Говорил Чуйкин как по книге. Качала головой Агриппина Ивановна, шла к себе в кухню, думала по дороге: «Кажись, по-русски говорит человек, а вот не понимаю, старая дура, ни словечка».
Слышал и Клочков разглагольствования Чуйкина, натягивал до рта старое свое дырявое одеяло и, переворачиваясь в постели, думал: «Россия ушла в глубь позабытых времен. Мы теперь в девятом веке. Это неизбежно. И с этим надо примириться».
И вдруг вспомнил: толпы беспризорных на улице. Ввалившиеся глаза просят о помощи. Тянутся к нему худые руки: «Хлеба… Один кусочек… Дяденька!..» На секунду показалось Клочкову — там, за окном, в лунном саду, бродят молчаливые тени. Шарят руками, шелестят рубищем, шепчут сухими губами жалостные слова. Приподнялся на постели — взглянул. Это акации. Они в цвету. Уловил их сладкий знакомый запах. И все было настоящее, теперешнее. И год был тысяча девятьсот двадцать первый…
Над темным хребтом шоколадной фабрики Эйнем две первые буквы уцелели от революции. Две большие черные буквы повисли над городом в прозрачном небе.

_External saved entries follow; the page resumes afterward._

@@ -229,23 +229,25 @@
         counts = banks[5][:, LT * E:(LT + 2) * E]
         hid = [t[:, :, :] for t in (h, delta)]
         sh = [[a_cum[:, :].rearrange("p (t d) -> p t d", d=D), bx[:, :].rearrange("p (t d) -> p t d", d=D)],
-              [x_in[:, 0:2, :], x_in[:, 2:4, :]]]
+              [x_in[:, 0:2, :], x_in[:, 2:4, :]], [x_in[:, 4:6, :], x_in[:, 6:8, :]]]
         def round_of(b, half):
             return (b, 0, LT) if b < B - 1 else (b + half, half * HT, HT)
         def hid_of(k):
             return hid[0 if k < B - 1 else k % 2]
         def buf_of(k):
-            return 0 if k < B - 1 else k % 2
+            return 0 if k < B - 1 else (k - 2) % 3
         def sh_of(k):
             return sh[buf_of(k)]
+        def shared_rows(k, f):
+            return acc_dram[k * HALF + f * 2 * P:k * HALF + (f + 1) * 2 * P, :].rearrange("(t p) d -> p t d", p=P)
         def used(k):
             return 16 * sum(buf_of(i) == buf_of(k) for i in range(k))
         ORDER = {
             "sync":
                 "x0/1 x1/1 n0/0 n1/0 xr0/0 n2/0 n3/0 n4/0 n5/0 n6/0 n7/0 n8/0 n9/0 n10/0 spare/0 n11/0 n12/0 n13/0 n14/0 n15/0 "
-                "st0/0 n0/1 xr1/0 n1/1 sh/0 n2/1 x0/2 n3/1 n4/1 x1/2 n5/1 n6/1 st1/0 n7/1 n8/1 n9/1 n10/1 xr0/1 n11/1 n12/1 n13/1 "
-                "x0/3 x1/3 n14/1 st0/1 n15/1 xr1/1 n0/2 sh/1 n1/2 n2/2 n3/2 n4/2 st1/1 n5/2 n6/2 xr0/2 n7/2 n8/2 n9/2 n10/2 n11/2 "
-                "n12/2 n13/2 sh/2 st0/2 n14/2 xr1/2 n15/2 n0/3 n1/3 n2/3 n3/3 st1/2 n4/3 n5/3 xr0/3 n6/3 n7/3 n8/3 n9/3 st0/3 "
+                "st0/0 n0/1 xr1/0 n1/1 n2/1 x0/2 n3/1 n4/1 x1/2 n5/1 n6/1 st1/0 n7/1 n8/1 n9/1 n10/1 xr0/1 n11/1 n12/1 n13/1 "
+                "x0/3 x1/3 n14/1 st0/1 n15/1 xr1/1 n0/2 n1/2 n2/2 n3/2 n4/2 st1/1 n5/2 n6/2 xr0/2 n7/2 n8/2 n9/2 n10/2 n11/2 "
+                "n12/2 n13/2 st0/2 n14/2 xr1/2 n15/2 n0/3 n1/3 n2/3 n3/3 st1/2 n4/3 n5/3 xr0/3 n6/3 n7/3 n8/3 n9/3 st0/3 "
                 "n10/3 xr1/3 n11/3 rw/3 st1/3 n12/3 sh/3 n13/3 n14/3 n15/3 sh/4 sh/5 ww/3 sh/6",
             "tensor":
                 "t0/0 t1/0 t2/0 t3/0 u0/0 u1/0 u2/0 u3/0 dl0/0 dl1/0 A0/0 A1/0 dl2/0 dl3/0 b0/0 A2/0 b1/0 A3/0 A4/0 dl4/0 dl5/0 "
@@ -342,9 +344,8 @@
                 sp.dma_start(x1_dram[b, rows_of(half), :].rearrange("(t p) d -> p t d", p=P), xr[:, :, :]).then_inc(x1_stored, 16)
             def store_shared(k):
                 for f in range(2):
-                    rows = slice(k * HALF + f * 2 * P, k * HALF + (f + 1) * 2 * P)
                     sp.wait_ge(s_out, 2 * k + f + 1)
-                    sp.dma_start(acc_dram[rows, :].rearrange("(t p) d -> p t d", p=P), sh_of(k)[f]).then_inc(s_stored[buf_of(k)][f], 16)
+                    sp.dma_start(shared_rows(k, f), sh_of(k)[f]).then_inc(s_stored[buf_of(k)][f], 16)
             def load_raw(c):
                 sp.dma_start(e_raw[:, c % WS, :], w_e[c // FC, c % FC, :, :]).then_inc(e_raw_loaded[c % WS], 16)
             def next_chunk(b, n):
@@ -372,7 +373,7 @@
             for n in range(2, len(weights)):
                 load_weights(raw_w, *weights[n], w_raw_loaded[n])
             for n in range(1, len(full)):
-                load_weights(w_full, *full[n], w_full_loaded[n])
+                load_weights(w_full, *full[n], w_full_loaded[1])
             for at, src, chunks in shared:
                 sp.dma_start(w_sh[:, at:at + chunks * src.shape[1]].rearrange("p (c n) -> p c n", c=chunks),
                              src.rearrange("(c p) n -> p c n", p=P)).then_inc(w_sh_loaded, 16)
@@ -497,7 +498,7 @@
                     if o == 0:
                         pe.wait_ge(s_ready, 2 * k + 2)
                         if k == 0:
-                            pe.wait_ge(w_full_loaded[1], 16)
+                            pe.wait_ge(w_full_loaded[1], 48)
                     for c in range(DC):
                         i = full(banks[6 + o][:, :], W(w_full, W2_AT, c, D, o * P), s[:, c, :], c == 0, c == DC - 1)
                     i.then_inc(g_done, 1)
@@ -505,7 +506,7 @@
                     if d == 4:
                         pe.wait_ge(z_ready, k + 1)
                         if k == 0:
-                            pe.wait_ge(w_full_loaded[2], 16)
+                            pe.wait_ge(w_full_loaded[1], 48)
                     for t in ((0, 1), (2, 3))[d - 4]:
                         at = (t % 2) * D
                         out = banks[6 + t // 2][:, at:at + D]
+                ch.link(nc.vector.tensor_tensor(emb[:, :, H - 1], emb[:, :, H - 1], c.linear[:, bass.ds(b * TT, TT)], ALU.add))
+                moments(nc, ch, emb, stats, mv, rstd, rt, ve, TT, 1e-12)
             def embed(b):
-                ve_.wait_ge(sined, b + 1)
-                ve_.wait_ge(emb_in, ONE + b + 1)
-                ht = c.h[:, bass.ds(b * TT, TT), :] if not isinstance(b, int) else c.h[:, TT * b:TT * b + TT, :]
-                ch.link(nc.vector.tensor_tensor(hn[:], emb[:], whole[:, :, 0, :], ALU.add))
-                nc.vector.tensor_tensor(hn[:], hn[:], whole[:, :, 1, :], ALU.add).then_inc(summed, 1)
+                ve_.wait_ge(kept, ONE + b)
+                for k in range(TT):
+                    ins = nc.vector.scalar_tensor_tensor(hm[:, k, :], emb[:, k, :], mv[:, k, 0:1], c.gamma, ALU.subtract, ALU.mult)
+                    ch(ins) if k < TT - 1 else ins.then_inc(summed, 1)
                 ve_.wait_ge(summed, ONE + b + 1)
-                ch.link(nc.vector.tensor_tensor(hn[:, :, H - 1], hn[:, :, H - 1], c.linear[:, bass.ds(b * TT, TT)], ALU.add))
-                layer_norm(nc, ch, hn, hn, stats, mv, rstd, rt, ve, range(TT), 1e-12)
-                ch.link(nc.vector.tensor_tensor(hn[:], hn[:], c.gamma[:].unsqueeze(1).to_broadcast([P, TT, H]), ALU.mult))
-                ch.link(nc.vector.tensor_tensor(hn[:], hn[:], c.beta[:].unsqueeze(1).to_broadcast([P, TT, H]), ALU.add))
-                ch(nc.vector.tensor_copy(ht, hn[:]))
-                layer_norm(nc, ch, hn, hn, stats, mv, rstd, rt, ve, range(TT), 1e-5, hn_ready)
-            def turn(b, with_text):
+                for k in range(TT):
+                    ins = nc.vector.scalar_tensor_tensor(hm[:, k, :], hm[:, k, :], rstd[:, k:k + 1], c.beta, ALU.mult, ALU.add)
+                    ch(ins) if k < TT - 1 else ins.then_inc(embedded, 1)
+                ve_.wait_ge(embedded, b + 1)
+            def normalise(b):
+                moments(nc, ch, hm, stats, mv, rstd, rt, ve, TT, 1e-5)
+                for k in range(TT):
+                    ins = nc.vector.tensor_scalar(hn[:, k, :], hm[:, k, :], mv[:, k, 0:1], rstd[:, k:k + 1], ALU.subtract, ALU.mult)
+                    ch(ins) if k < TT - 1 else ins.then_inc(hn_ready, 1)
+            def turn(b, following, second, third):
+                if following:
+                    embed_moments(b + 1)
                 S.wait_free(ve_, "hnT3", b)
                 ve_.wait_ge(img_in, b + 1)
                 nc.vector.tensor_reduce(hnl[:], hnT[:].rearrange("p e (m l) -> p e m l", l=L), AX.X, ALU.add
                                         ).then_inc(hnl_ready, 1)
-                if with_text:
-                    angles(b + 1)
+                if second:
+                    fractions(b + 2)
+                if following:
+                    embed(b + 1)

«Эй! — кричали буквы. — Эй!»
— Да отворите же, черт побери, если вы дома! Эй, Николай Петрович! Отворите!
Клочков вздрогнул и открыл глаза. Кто-то стучал в дверь обеими руками. По голосу узнал Клочков: Хромин, Валерий Семеныч, приятель его, доцент. Наскоро набросил на себя одеяло и, споткнувшись в темноте, пошел открывать дверь. Хромин вошел, почти вбежал в комнату суетливыми семенящими шагами.
— Спите? — сказал он. — В такой вечер? Стыдитесь! Природа, можно сказать, опьяняет, а он что выдумал! Этак вы, дружище, и ужин проспите.